Experiment: Acetylsalicy acid (aspirin)

I had 3 tubes with with 1g of salicylic acid and 2 mL of acetic anhydride. I added to tube 1 0.2g of anhydrous sodium. To tube 2 I added 5 drops of pyridine. To tube 3 I added 5 drops of concentrated sulfuric acid.
I put all of them in a hot water bath. In tube 1 and 2 salicylic acid dissolved. Why 3 did not dissolve?

Solutions

Expert Solution

Ans.
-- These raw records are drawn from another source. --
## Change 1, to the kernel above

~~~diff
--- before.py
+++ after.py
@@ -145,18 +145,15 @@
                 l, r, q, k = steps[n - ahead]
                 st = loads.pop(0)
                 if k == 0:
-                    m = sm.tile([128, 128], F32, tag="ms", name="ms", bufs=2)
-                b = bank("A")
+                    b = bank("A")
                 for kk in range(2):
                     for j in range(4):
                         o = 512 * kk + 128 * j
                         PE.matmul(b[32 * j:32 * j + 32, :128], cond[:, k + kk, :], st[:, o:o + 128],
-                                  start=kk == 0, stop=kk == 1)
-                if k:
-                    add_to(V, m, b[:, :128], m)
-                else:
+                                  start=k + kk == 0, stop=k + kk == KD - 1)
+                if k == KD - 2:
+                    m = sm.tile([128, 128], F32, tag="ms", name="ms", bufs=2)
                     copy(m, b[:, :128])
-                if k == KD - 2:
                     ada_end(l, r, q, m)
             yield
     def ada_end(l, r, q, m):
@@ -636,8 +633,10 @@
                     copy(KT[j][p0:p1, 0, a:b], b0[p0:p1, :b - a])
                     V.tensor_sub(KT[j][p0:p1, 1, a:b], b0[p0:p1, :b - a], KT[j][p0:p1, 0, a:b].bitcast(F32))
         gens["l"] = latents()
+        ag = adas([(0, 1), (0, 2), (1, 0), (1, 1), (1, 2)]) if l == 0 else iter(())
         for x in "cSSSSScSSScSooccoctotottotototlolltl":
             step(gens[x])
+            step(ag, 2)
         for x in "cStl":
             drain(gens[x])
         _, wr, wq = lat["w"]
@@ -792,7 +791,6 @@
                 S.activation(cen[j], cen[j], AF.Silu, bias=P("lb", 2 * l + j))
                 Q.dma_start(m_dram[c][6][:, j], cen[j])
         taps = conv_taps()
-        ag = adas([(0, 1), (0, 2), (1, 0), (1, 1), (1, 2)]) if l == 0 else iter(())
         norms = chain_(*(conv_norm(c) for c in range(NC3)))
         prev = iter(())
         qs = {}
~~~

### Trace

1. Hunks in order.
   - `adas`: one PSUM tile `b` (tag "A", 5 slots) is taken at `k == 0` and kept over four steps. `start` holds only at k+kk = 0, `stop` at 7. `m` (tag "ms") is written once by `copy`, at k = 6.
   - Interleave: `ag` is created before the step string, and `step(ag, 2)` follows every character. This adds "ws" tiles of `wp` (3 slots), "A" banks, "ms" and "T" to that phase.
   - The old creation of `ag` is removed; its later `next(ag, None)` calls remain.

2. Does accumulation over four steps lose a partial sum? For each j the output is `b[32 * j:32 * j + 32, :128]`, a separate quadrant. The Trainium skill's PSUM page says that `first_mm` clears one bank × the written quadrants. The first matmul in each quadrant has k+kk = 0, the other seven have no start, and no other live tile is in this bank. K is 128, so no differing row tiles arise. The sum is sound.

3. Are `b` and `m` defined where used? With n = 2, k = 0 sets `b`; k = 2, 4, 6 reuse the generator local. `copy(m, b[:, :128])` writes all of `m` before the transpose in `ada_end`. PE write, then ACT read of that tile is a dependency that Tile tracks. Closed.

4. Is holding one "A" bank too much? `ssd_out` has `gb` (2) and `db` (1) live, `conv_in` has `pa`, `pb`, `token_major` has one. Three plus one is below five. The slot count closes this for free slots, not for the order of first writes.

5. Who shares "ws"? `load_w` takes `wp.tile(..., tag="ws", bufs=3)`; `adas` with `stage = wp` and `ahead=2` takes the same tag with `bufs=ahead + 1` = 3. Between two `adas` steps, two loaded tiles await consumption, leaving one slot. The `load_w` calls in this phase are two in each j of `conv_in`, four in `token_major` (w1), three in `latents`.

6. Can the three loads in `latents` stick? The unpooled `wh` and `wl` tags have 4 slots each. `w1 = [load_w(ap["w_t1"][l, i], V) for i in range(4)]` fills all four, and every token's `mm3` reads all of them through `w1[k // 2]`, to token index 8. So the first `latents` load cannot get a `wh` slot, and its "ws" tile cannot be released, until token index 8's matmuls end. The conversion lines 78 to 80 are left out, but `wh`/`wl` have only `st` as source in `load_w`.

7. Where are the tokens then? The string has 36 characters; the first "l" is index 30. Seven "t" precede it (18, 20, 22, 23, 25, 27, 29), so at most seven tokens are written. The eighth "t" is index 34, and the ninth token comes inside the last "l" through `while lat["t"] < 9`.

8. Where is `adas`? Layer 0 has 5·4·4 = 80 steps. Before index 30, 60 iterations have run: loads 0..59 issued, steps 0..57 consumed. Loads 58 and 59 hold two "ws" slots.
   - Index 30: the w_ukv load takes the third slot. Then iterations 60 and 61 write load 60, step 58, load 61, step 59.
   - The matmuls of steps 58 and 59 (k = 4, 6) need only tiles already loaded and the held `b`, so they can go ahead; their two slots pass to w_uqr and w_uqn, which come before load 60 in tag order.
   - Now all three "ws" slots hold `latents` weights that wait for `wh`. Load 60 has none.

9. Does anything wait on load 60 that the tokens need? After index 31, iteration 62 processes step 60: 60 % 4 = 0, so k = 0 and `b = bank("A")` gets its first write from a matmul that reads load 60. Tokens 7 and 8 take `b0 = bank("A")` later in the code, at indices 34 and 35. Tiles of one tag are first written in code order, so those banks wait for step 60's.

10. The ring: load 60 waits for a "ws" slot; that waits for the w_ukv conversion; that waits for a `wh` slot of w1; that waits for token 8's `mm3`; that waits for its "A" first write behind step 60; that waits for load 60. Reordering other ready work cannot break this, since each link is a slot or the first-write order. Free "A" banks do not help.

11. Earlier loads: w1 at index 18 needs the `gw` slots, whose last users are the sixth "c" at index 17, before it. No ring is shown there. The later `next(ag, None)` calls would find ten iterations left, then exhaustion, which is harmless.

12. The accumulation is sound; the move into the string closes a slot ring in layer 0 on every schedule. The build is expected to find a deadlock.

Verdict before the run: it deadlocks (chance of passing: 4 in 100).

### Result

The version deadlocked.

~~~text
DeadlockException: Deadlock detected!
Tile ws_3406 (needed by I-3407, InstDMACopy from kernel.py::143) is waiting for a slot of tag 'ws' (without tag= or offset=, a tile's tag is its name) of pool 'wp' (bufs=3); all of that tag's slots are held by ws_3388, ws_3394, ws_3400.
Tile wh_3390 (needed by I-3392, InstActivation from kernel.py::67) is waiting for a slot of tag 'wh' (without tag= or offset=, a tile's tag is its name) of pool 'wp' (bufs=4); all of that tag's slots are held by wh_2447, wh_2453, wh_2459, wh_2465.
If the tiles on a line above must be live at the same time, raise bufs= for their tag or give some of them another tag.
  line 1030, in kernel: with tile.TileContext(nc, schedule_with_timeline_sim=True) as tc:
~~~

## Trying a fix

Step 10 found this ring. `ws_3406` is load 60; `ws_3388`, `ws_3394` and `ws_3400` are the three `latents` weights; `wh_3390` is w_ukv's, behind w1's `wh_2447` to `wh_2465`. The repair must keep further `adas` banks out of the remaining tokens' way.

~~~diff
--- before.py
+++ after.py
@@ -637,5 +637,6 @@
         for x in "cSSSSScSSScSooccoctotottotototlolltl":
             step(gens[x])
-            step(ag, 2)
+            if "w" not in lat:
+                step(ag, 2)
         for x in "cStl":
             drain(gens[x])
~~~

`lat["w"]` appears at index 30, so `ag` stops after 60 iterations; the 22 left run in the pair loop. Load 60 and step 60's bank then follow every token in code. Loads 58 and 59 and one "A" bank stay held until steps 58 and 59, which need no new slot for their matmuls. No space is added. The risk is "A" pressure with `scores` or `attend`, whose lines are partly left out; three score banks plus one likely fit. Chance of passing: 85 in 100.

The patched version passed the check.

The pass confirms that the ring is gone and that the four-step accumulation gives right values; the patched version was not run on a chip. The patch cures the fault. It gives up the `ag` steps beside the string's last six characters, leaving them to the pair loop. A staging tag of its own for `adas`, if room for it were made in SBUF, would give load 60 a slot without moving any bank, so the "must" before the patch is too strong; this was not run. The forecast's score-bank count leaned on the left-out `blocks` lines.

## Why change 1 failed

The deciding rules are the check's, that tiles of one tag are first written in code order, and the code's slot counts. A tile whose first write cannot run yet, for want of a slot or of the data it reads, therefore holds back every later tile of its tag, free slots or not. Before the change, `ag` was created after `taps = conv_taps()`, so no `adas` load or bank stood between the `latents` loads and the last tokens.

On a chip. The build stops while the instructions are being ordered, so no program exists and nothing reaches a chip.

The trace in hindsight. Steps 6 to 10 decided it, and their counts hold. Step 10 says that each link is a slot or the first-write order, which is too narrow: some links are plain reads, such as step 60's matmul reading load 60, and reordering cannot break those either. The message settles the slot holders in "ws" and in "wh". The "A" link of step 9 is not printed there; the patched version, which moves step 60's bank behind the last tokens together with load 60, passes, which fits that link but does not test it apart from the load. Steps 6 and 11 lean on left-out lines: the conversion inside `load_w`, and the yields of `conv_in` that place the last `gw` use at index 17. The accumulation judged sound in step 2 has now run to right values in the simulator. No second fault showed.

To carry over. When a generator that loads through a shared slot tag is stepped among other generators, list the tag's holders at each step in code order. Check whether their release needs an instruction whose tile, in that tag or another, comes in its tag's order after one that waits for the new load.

The reaction for synthesis of acetylsalicylic acid (aspirin) is as follow-

            C7H6O3 + C4H6O3 ------> C9H8O4 + CH3COOH - reaction 1

C7H6O3 = salicylic acid        

C4H6O3= acetic anhydride

C9H8O4 = aspirin

CH3COOH = Acetic acid

# Note the formation of weak acid, acetic acid, during the reaction.

CH3COOH dissociates into acetate ion and H+ in aqueous solution as soon as it forms during the reaction as follow-

                        CH3COOH <------> CH3COO- + H+         - reaction 2

In simple aqueous solution, the dissociation of acetic acid is considerably significant.
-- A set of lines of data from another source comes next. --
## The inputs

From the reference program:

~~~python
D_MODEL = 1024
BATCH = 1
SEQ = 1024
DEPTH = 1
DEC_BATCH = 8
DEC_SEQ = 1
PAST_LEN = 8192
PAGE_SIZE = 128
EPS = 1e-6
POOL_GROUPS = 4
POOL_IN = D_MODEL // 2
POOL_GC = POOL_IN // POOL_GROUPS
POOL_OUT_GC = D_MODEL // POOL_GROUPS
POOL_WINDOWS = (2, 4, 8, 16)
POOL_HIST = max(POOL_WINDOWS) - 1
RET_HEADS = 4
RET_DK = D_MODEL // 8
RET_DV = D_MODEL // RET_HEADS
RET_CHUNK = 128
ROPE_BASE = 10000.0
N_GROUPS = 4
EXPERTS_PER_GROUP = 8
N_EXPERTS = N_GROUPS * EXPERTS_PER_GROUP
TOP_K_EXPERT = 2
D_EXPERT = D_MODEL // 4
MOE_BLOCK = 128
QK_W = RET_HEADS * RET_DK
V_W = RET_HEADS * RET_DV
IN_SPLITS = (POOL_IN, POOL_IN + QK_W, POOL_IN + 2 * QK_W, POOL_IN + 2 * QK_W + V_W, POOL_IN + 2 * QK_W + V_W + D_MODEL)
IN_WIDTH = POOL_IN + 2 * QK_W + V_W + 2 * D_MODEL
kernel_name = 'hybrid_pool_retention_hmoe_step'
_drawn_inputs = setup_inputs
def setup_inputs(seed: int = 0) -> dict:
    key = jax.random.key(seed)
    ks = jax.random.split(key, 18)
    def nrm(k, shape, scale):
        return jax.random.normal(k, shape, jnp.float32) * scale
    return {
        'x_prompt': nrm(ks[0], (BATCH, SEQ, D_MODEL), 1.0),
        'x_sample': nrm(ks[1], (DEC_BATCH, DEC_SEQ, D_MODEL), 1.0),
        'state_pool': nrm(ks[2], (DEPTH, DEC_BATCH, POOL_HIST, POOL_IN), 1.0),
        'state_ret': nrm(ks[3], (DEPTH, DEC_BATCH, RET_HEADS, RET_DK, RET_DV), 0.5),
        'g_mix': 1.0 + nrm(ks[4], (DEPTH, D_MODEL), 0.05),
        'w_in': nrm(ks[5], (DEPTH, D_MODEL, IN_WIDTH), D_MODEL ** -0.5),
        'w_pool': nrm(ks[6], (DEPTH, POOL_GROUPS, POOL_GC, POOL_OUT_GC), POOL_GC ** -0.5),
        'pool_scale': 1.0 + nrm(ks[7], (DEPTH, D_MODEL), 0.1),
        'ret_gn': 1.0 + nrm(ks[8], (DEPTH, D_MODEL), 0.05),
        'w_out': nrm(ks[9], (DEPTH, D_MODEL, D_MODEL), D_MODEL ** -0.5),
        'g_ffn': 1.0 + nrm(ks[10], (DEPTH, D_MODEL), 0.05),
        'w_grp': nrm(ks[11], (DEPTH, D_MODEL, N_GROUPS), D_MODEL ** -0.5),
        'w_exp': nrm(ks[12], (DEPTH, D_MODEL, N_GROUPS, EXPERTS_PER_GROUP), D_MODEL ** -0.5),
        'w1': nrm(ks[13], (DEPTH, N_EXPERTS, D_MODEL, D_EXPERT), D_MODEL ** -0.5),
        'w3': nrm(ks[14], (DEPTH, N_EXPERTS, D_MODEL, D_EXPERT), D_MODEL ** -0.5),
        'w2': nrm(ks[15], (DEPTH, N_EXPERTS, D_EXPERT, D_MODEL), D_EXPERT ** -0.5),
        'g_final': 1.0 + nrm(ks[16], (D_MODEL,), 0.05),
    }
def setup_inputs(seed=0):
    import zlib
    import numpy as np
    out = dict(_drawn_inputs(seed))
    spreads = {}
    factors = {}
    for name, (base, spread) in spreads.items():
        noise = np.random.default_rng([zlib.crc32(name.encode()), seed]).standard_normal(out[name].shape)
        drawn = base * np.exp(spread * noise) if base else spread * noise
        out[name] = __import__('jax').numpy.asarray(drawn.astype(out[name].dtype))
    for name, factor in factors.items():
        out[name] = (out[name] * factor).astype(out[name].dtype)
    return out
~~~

Le Chatelier’s principle states “if a dynamic equilibrium is disturbed by changing the conditions (Concentration, Volume, Pressure, temperature, etc.), the position of equilibrium shifts to counteract the change to reestablish an equilibrium”.

Dissociation of acetic acid in reaction 2 lowers the [acetic acid] in reaction 1. That is, the product of reaction 1, acetic acid, is constantly consumed up. So, the dissociation of product of reaction 1 does not let that product accumulate in reaction mixture. This drives the equilibrium to the right as long as acetic acid keeps donating its proton.

So, under normal condition, the reaction goes to right.

Forward reaction consumes the reactants salicylic acid and acetic anhydride. So, constant consumption of the insoluble acetic acid and poorly soluble salicylic acid. Consumption of salicylic acid during the reaction gives the perception of its solubility because no salicylic acid crystals would be visible when reaction is complete.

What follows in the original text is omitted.